As for Andy Martinez, around Acoma there is a popular story to explain why he quit running even before he finished high school. He had been undefeated until the spring of his junior year, when Louis, one year younger, blew by him in the stretch of a two-mile. "Right there, to me, is where Andy went down," says Louis. "He couldn't take the pressure of me beating him." The story cuts close to the bone. Martinez barely made it through his senior year, winning a fourth cross-country title almost by habit and then hanging up his track shoes midway through track season.
But the story also seems too pat. Something else was hammering away at Martinez' ambition, for which this one defeat was merely the coup de grace. After all, it had been two years earlier that he ran his best times. "The problem with all Indian runners," says Louis, "is that they hang around with the wrong kind of people. They want to be with their peers and it's hard to say no to the kind of things that take away your interest in running." The peer pressure not to succeed is the most debilitating of all the conflicting allegiances that inhibit the Pueblo runner who would make a name for himself. "Andy got holding hands with the wrong kind of people his last year here," says Grants High Track and Cross-Country Coach Jodie Wallace.

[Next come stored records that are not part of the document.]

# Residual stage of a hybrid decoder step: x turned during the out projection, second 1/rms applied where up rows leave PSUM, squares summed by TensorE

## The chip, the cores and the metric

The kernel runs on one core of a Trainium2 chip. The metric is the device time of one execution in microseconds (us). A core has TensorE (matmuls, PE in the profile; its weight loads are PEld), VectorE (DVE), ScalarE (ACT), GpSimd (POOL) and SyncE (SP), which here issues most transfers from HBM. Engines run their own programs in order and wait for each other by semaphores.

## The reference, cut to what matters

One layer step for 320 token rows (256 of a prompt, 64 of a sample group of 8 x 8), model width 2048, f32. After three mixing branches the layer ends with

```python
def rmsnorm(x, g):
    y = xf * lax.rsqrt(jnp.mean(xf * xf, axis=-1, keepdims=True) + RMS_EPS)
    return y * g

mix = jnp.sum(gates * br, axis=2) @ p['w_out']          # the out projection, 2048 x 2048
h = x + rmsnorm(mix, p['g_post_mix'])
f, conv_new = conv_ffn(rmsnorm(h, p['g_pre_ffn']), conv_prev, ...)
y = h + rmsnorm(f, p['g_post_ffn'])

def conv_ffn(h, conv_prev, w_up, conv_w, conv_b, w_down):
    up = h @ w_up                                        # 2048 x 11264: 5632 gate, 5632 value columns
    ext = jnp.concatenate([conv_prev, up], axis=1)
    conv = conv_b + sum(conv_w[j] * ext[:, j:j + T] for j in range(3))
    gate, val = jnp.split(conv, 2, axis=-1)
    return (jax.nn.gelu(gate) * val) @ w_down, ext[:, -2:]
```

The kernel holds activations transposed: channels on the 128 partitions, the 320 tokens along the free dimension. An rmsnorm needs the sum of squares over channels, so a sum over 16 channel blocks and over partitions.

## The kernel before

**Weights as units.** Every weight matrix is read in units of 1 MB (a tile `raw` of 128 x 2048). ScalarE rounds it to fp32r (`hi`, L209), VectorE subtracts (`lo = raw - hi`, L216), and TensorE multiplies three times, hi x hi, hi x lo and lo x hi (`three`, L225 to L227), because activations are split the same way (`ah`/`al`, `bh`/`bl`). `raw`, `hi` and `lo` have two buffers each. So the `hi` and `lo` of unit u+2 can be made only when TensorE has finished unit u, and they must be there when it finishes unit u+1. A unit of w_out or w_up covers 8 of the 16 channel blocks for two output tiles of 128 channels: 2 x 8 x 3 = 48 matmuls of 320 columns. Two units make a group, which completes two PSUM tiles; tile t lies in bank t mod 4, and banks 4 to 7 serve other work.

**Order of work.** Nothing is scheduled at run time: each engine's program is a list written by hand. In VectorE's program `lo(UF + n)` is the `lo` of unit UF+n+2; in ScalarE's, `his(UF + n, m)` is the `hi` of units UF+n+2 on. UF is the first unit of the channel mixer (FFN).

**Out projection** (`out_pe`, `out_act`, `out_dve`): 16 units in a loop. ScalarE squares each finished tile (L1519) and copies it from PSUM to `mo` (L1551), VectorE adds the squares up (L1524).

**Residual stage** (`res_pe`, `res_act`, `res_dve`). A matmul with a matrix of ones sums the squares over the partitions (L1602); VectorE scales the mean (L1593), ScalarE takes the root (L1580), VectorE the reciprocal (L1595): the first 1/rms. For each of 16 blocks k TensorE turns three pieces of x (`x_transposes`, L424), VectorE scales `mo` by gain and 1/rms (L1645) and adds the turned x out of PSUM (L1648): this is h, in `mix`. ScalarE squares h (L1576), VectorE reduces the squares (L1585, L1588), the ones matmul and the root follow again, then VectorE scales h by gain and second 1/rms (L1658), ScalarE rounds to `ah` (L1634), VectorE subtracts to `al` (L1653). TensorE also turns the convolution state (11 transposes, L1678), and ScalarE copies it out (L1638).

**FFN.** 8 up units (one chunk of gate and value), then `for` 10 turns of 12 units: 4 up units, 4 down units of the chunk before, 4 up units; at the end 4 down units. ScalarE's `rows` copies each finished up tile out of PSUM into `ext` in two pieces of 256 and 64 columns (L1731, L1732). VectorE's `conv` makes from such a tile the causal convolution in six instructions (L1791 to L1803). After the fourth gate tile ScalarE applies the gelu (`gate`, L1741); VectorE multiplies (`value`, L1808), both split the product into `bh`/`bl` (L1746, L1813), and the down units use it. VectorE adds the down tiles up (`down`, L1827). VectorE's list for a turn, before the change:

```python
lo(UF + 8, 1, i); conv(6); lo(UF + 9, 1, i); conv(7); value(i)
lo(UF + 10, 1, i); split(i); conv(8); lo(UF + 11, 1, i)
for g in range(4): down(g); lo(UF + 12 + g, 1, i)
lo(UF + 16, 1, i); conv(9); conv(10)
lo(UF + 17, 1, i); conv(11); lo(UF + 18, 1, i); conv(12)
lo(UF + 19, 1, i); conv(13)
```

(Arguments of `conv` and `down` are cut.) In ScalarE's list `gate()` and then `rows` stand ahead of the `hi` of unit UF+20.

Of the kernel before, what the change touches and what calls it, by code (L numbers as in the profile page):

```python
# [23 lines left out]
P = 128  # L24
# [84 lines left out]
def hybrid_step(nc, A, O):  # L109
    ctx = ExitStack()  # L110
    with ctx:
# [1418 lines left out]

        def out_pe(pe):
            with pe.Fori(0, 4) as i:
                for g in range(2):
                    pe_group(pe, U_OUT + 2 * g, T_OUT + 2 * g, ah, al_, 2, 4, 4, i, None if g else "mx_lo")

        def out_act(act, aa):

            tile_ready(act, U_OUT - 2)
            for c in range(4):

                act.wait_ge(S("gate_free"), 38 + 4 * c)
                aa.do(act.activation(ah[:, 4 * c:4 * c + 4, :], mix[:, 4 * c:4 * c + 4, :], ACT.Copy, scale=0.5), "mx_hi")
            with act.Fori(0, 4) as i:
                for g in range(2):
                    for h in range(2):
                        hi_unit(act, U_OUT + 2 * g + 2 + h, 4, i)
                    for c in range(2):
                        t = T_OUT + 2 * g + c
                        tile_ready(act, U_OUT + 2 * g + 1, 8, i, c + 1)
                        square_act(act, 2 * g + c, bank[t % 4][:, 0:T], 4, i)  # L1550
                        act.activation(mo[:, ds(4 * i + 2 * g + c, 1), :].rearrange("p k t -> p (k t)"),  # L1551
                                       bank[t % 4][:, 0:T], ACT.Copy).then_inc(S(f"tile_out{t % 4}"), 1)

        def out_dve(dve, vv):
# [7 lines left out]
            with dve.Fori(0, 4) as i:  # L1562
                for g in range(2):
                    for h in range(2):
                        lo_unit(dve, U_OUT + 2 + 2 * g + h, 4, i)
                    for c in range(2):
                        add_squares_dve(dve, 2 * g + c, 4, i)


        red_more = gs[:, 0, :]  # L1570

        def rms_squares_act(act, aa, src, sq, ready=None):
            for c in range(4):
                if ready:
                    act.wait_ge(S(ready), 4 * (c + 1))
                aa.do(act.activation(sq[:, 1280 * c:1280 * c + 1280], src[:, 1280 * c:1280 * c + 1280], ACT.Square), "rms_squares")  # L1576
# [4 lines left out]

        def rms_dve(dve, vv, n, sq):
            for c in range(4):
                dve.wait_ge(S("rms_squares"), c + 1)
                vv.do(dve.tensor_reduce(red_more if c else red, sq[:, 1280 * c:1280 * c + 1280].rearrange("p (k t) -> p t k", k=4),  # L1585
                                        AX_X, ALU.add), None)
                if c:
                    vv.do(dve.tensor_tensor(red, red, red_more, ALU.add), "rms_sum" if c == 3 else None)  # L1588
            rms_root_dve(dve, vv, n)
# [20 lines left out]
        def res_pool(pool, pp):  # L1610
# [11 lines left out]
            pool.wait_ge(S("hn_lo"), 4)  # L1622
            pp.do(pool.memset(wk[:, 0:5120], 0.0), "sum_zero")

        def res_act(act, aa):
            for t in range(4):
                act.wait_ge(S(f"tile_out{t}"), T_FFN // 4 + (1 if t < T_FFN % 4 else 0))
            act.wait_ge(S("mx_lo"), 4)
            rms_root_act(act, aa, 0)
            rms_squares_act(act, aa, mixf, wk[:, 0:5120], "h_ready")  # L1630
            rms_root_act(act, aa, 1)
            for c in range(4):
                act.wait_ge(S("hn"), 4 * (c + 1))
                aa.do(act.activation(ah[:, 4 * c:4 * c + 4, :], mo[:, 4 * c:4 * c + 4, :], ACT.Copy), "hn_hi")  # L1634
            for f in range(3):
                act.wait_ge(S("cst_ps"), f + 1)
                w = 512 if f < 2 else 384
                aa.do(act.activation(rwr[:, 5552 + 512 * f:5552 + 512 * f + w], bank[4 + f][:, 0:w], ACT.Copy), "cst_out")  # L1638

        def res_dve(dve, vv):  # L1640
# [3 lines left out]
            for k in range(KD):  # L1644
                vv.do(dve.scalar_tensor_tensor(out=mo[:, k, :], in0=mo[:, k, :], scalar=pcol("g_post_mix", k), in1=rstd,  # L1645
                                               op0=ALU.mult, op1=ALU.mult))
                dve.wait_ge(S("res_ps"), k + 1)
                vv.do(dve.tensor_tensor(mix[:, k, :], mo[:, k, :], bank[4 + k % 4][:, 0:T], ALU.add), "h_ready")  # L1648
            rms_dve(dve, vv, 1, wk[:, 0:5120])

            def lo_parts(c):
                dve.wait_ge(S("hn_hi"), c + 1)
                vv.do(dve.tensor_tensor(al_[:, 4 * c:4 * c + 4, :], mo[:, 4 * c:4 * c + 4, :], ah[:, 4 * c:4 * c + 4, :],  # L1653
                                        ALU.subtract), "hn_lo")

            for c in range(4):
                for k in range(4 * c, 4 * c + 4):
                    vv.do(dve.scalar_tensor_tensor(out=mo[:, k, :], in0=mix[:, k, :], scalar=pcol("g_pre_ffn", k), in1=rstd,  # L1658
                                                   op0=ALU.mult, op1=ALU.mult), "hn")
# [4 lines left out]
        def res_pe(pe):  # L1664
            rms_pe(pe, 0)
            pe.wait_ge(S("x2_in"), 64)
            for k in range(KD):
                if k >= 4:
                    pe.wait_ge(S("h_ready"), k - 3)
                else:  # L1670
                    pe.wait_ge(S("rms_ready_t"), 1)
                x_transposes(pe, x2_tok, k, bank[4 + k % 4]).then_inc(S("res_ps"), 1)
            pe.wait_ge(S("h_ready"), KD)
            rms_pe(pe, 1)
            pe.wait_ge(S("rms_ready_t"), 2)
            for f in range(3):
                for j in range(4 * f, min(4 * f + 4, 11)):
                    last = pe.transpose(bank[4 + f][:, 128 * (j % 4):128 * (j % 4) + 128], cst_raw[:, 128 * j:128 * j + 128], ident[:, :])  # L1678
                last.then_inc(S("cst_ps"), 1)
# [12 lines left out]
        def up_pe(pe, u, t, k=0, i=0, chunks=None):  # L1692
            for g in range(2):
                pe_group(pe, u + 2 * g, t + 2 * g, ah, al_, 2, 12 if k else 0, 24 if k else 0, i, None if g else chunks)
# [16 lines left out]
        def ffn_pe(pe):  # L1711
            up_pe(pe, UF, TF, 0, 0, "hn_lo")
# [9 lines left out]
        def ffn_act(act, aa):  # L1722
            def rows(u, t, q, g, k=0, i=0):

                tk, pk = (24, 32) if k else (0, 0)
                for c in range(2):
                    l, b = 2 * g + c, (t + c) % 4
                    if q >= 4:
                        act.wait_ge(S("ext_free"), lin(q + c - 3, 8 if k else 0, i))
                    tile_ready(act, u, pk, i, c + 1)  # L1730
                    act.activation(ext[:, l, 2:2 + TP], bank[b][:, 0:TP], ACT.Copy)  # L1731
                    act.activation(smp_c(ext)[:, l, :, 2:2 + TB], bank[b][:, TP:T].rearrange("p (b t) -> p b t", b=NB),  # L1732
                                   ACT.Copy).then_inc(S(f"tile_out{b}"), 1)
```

Gary Louis is most convincing on this score, because he has been through the mill himself. Recently he joined the Marines to escape a six-month tailspin he went into after dropping out of Haskell: a time of working in the mines, sporadic training, too much alcohol and more than one night in jail. His story reads like a testimonial to the power of the Marine Corps to save souls. Self-questioning and self-assured, Louis now says, "Some of our own people get kind of jealous of anybody who's really achieving something. They cut you down a lot. I don't blame them for the trouble I had; I blame nobody but myself. But everywhere I used to go people knew me and Andy, and they told me I was going to end up just like him. These were my own people and they made fun of Andy because he ended up in the mines."
Louis' turning point came at an all-Indian training camp in Colorado, where he heard a lecture by Billy Mills, the South Dakota Sioux who won America's first gold medal ever at 10,000 meters in the 1964 Tokyo Games. Mills spoke about the setbacks he too had had as a young Indian runner. Mills told how friends taunted him, arguing, "If you don't drink, then you're not an Indian."